Monday, February 25, 2008

Computer Vision based getsure recognition for an augmented reality interface

This paper presents a computer vision based gesture recognition method for augmented reality interface. The presented work can recognize a 3D pointing gesture, a click gesture and five static gestures which are used to interact with the objects in the augmented reality setup.

It is stated that to interact in the virtual environment, system should be able to select the object by pointing towards it and selecting it by clicking. As such for any such system it is important to these two features as the primary features. To make the pointing gesture intuitive, they are using the index finger as the pointer. They are also using some of the basic gestures, very different from each other, shown in the figure below:

By constraining the users to perform the gesture in one plane they are restricting the problem to 2D though it is 3D in nature and it is stated that after some trails users were able to adapt to the constraint without much difficulty.

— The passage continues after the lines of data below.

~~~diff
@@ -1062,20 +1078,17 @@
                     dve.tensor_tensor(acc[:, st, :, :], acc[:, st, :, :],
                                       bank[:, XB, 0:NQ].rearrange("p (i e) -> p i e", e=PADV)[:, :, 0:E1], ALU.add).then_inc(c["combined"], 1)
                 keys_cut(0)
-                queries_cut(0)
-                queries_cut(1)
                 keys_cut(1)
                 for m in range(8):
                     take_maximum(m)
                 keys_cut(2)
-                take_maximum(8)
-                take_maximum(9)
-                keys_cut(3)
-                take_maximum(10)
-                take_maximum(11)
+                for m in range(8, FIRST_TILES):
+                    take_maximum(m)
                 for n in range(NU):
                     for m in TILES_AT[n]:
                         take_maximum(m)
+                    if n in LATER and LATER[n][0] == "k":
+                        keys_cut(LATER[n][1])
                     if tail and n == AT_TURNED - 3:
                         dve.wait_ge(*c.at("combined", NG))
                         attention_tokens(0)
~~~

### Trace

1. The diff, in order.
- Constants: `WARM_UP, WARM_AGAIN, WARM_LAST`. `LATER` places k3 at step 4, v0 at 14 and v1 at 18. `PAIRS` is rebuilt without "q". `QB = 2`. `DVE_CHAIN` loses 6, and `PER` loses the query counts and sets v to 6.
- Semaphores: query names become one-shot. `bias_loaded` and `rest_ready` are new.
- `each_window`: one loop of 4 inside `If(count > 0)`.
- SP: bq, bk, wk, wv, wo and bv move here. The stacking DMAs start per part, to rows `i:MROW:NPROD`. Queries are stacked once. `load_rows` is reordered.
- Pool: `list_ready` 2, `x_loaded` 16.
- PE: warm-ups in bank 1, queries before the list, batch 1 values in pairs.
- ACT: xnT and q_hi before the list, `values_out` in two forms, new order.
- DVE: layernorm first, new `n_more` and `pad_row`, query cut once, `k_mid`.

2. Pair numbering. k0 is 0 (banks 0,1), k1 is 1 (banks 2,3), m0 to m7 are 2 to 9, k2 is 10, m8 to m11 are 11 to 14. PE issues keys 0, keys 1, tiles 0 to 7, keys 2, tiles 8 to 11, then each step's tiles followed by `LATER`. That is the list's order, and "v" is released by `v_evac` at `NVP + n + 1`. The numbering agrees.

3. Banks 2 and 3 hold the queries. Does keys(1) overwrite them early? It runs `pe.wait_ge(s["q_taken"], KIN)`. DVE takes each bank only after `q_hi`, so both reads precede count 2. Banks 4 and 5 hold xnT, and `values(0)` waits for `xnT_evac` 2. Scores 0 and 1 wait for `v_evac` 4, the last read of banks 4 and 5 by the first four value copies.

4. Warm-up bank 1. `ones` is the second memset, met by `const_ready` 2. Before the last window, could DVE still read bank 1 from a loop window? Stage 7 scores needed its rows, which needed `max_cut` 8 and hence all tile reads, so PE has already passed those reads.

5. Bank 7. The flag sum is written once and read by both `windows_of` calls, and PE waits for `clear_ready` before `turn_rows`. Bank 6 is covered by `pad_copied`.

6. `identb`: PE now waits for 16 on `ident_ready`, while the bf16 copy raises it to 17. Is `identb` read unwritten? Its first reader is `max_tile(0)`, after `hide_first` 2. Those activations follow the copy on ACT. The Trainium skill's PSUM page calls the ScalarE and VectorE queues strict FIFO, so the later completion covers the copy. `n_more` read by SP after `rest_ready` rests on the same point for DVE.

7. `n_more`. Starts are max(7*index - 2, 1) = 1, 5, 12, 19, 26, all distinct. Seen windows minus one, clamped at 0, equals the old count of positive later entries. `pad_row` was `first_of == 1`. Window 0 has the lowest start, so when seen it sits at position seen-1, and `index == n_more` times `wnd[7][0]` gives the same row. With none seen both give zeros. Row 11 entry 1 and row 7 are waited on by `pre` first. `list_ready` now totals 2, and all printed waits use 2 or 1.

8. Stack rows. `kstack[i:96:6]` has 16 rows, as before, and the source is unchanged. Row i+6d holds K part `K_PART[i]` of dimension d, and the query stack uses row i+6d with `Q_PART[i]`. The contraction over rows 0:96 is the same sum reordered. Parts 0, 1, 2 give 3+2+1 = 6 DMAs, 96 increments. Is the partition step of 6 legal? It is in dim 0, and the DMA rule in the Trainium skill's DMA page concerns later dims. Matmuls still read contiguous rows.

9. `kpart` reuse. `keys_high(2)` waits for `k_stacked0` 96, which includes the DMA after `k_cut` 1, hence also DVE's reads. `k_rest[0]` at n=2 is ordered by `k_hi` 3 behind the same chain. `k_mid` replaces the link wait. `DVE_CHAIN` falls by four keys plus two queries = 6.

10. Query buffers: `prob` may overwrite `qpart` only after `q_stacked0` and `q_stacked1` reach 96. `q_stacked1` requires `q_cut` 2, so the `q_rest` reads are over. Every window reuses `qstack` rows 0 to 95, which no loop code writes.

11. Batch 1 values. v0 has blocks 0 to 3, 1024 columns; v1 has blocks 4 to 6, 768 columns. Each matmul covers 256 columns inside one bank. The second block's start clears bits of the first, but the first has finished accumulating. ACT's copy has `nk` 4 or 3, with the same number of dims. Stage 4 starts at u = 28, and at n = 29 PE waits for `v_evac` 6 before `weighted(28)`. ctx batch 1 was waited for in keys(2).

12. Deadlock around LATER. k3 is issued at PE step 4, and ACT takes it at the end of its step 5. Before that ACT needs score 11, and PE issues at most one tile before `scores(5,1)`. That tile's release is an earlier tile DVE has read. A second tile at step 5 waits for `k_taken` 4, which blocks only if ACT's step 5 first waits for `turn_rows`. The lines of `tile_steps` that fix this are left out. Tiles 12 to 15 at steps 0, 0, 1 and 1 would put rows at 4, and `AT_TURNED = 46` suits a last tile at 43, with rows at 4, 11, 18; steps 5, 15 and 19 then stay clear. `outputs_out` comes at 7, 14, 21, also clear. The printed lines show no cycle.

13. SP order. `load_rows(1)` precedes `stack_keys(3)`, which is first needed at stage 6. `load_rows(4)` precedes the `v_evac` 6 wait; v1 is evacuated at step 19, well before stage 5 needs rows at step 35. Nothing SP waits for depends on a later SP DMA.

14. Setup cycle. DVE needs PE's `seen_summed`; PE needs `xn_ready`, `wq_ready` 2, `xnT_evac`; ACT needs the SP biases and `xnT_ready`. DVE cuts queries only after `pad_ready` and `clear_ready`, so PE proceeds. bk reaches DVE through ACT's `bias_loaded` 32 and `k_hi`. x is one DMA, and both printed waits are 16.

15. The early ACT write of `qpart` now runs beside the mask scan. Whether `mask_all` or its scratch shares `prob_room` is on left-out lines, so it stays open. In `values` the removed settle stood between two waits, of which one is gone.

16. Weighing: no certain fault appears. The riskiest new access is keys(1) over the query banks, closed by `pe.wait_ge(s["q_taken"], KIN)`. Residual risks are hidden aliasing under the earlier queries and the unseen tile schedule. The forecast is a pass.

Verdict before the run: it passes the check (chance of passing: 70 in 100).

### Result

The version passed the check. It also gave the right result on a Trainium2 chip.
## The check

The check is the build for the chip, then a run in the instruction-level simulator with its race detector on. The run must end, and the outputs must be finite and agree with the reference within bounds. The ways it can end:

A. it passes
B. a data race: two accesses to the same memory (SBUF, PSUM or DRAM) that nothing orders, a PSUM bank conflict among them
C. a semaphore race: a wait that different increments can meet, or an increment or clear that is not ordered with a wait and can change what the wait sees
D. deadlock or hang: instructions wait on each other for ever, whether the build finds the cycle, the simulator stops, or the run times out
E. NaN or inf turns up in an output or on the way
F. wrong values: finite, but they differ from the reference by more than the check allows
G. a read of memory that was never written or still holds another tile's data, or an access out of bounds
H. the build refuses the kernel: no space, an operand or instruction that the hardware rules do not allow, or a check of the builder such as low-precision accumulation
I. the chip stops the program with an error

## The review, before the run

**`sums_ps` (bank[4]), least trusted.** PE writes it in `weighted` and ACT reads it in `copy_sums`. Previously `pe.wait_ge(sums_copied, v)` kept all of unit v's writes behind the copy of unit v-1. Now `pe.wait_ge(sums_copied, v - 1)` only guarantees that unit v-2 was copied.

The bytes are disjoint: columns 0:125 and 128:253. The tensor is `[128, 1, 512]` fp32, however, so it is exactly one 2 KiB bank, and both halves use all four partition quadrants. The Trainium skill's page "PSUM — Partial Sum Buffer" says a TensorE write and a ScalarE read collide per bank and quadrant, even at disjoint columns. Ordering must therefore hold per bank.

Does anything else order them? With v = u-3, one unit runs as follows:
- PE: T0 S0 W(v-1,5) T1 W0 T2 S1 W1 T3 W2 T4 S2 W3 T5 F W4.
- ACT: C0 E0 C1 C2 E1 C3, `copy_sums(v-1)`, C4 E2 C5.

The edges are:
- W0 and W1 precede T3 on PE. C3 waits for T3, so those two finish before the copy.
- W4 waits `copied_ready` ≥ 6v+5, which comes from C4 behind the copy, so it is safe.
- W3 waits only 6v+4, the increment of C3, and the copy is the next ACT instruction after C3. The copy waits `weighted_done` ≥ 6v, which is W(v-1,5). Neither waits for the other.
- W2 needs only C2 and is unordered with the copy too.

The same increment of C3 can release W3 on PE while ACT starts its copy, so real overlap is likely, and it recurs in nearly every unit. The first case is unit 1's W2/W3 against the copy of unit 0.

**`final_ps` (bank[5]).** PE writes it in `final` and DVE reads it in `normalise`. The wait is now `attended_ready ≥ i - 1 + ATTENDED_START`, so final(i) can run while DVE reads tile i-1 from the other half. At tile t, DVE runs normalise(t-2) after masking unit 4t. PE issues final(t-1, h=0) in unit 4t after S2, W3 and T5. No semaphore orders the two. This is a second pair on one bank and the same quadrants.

As a first step, system involves segmentation of the fingers so that they can be distinguished from the place holder objects. For this they have used color cue to segment out the skin from the other objects. In order to deal with the issues of intensity and illumination changes, they are using the color space which is invariant to illumination changes i.e. normalized RGB space (chromaticity). In this space different objects form different clusters. These clusters are used to frame the confidence eclipse, by measuring the mean and the covariance matrices and distance of the chromaticity of the pixel is measured in terms of mahalanobis distance and thus we obtain different labels for different chromaticity value pixels.The predetermined size blob is then labeled as the hand and small blobs which are actually misclassification objects are discarded. The pixels in the hand blob which are missing are filled up using the morphological operators. To take care of the dynamic range issues, only pixels with certain minimum intensity are considered for the process. On the higher end the pixels which have at least one channel with 255, are discarded.

Since each gesture can be recognized by the number of fingers, they have used polar transformation and the number of concentric circle to measure the number of fingers lying in the each radius. The click gesture is the movement of the thumb and they are using the bounding box measure to determine if the thumb has moved or not by measuring the bounding boxes of the series of frames.

Discussion:

I chose this paper as I thought it would be nice to talk about the role of gestures in the augmented reality. This was a very simple paper and with very simple gestures that they are recognizing. The good part is their hand segmentation approach and some new ideas in term of augmented reality office which have come in some of the discussions. I did not like that though they claimed that they are recognizing 3D gestures, but by constraining users to move in a plane they forced the problem to simpler 2D. I believe that their recognition approach, based on counting fingers cannot work in 3D as the occlusion between the fingers will give ambiguous recognition results. However, I liked the approach they have presented, as by using such a system, interacting in a design meeting would be much interactive and less confusing.

1 comment:

Paul Taele said...

I'm not particular too fond of their recognition system. Based on the work this paper did, it might make a great argument against using a vision-based approach. As Brandon and Aaron brought up in their blogs, I feel that a glove-based approach for the limited gesture set and constraints in their paper would fare better.